Wawatam Township is a civil township of Emmet County in the U.S. state of Michigan. As of the 2020 census, the township population was 711.

The village of Mackinaw City is located mostly within the township.

The township is named after Wawatam, an Odawa chief noted for rescuing British trader Alexander Henry the elder from the Ojibwas' capture of Fort Michilimackinac in 1763.

==Communities==
- Mackinaw City is a village located at in the northeast portion of the township. Mackinaw City is also located in the northeast portion of Mackinaw Township. I-75 runs through Mackinaw City, and the southern end of the Mackinac Bridge is located in the village.

==Geography==
According to the United States Census Bureau, the township has a total area of 20.38 sqmi, of which 15.73 sqmi is land and 4.65 sqmi (22.82%) is water. The township contains a large inland lake, French Farm Lake.

==Demographics==
As of the census of 2000, there were 705 people, 329 households, and 207 families residing in the township. The population density was 44.8 PD/sqmi. There were 587 housing units at an average density of 37.3 /sqmi. The racial makeup of the township was 94.33% White, 0.28% African American, 4.40% Native American, 0.14% Asian, and 0.85% from two or more races. Hispanic or Latino of any race were 0.85% of the population.

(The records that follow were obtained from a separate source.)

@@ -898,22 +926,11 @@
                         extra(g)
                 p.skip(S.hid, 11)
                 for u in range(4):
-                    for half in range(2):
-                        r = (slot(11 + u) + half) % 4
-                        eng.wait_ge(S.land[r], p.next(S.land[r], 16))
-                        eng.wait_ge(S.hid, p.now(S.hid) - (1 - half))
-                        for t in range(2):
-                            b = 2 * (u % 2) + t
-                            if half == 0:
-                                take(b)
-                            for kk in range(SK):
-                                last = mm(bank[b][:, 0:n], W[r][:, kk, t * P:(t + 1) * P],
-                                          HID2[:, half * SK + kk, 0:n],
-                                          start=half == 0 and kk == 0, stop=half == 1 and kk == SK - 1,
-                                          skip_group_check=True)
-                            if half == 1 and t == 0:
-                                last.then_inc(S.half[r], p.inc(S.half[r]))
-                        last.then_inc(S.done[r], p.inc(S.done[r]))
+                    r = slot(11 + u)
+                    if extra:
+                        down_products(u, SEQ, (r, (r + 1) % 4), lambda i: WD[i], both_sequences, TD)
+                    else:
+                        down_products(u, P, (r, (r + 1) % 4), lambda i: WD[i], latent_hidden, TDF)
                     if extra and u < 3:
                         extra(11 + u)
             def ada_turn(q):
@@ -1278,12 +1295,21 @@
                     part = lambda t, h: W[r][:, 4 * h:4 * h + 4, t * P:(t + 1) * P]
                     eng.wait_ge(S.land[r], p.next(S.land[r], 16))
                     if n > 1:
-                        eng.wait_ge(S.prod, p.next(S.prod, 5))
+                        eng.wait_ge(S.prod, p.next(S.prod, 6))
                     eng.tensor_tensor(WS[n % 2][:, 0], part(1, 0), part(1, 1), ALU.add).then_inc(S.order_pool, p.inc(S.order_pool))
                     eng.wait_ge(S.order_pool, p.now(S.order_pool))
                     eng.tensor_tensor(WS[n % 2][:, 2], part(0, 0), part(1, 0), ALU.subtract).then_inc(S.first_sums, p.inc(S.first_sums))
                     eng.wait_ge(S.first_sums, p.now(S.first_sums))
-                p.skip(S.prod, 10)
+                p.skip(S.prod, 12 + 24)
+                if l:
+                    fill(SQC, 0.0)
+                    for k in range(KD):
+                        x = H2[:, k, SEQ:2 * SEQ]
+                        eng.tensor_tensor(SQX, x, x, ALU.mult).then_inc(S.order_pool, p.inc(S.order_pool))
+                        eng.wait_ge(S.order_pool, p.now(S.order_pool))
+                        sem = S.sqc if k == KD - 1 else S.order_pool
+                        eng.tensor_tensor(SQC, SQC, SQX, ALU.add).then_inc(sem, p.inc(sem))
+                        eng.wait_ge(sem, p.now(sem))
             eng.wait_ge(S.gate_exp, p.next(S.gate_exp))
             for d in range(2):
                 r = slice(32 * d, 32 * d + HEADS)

There were 329 households, out of which 23.1% had children under the age of 18 living with them, 52.9% were married couples living together, 7.3% had a female householder with no husband present, and 36.8% were non-families. 31.9% of all households were made up of individuals, and 16.4% had someone living alone who was 65 years of age or older. The average household size was 2.14 and the average family size was 2.66.

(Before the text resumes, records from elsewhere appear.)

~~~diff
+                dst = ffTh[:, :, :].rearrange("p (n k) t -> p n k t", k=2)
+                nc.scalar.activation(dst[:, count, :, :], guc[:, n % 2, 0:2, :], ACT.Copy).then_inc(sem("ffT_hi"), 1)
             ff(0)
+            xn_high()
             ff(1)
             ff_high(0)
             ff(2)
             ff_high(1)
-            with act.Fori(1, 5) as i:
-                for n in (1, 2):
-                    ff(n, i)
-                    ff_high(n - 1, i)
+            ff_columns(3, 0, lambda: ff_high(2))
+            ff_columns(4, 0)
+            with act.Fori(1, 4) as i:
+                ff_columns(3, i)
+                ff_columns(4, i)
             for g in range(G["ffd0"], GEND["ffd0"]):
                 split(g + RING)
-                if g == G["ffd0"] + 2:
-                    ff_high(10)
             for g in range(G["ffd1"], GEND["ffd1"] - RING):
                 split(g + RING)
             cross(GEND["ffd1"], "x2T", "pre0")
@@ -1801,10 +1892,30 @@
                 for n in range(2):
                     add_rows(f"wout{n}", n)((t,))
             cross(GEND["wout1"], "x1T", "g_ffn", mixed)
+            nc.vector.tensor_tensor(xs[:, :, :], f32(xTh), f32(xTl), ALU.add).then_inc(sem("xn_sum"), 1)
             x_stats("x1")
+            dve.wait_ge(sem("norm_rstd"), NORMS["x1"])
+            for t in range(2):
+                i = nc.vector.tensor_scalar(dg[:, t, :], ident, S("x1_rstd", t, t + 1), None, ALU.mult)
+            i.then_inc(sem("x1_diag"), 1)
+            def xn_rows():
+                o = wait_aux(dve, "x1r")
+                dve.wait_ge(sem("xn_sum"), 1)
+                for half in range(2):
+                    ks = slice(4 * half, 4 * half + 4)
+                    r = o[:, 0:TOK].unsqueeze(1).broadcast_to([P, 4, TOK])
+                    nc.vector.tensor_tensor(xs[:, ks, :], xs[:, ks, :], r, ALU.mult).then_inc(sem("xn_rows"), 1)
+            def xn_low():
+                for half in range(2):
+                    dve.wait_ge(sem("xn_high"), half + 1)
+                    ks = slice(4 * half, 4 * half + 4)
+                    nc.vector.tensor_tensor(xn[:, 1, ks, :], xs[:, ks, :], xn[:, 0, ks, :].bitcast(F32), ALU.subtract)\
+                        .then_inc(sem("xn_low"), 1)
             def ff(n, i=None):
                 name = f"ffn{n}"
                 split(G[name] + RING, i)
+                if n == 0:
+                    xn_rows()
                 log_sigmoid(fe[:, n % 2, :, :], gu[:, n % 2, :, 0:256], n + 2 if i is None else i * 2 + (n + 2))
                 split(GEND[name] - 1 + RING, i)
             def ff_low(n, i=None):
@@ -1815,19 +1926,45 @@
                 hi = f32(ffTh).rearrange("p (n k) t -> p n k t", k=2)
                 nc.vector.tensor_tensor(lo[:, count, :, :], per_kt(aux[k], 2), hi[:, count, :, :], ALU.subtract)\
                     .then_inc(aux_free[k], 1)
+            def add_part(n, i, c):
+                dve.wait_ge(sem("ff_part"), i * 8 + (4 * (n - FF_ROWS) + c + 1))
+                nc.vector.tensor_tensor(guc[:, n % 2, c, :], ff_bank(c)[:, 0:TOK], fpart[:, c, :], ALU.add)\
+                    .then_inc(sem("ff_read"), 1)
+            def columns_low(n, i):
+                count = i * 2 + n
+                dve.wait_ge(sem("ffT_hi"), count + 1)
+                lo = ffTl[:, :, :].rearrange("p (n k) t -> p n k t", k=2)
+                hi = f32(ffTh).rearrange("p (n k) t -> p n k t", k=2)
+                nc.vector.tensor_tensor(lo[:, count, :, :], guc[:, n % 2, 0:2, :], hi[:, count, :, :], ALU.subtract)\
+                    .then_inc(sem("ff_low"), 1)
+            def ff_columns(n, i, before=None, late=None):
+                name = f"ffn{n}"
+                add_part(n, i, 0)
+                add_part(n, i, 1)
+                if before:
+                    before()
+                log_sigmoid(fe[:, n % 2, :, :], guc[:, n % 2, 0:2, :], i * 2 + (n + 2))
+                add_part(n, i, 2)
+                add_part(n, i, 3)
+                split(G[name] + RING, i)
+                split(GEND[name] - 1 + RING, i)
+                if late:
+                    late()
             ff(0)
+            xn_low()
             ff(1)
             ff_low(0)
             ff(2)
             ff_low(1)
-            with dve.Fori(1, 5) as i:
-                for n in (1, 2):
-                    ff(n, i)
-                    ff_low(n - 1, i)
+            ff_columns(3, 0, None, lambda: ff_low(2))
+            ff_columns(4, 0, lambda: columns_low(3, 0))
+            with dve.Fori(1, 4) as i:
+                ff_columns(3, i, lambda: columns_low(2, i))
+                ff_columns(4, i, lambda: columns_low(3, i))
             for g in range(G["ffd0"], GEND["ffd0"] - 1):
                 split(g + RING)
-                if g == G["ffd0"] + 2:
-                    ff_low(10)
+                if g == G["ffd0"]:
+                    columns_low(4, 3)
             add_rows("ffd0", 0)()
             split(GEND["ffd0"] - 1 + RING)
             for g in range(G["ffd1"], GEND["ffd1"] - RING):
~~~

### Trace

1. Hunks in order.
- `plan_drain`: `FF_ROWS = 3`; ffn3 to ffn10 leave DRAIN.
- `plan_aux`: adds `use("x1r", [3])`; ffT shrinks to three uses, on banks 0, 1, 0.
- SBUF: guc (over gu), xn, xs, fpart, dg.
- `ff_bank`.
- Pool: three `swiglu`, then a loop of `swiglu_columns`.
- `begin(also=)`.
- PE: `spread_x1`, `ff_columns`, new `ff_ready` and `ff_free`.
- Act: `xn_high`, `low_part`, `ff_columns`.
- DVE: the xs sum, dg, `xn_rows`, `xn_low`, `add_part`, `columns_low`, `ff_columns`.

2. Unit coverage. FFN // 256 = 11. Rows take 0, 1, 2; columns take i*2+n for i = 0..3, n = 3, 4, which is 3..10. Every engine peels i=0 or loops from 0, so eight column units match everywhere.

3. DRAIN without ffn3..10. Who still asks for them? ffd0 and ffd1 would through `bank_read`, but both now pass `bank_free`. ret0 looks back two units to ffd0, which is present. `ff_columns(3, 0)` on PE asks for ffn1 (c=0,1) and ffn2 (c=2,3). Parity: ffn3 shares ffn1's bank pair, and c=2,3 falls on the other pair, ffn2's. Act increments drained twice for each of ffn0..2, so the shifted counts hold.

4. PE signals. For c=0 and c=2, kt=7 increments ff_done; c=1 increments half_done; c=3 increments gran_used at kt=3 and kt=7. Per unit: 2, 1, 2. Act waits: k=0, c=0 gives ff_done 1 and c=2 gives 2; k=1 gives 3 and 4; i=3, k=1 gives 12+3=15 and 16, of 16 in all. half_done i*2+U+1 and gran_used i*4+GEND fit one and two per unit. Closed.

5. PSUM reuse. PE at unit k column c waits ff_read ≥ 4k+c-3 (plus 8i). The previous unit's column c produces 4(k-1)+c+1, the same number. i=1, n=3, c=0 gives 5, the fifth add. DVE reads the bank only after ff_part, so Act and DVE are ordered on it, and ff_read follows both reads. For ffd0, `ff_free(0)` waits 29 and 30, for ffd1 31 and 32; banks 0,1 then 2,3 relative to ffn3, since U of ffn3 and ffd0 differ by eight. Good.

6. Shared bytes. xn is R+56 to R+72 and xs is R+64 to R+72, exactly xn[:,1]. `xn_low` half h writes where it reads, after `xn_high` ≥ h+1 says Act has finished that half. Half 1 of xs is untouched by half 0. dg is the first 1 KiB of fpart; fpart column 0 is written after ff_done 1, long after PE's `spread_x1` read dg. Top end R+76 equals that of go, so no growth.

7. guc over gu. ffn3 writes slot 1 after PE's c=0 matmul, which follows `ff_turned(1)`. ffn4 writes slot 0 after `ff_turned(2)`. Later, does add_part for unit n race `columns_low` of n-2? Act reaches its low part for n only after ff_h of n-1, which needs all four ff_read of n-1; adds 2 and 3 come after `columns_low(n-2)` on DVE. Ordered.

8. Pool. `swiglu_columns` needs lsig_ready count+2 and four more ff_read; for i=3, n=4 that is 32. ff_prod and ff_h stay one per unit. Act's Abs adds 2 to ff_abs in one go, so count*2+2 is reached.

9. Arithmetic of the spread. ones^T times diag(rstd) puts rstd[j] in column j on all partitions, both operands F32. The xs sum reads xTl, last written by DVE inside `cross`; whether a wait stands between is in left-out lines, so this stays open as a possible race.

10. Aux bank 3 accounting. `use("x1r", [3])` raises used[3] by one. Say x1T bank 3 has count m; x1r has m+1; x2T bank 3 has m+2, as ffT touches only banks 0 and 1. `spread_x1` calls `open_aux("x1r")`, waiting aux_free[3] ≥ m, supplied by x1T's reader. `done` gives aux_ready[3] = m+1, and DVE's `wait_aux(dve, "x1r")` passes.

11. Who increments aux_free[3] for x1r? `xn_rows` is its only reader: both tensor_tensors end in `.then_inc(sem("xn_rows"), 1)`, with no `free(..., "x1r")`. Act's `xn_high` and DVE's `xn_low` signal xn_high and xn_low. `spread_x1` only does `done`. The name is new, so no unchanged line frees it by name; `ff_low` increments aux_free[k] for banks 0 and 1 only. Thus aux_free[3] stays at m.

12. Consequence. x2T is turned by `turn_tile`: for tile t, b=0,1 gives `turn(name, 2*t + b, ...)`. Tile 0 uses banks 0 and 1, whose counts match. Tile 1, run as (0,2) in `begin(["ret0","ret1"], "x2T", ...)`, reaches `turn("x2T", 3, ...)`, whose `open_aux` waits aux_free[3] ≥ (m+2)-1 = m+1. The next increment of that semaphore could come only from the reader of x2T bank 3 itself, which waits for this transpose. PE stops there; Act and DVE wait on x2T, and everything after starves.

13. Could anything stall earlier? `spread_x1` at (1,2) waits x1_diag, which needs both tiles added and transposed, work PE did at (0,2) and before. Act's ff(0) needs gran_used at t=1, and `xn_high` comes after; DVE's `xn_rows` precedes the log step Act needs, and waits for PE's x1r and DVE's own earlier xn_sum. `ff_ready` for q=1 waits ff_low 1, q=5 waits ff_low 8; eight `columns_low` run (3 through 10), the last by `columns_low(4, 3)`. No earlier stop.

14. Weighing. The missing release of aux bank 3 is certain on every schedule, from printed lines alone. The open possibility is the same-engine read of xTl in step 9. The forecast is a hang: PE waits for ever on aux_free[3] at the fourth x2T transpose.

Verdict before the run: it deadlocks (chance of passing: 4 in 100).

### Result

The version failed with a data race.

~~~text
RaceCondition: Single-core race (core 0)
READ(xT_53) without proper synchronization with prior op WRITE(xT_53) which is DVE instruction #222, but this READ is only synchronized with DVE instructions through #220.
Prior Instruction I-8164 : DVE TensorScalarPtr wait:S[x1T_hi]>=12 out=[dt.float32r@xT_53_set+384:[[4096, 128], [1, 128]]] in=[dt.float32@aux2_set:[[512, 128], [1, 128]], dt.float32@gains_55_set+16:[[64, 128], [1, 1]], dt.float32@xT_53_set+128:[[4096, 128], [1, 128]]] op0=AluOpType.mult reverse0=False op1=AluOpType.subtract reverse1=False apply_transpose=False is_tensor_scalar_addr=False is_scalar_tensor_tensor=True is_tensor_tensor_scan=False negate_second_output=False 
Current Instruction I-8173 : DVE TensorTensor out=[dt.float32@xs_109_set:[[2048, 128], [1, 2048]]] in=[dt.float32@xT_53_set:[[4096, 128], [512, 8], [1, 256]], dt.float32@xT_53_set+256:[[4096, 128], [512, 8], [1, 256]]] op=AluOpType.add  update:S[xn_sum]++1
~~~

In the township the population was spread out, with 20.4% under the age of 18, 4.5% from 18 to 24, 24.0% from 25 to 44, 29.1% from 45 to 64, and 22.0% who were 65 years of age or older. The median age was 46 years. For every 100 females, there were 90.0 males. For every 100 females age 18 and over, there were 85.8 males.

The median income for a household in the township was $35,909, and the median income for a family was $46,875. Males had a median income of $32,188 versus $30,536 for females. The per capita income for the township was $19,525. About 5.1% of families and 7.5% of the population were below the poverty line, including 13.0% of those under age 18 and 1.4% of those age 65 or over.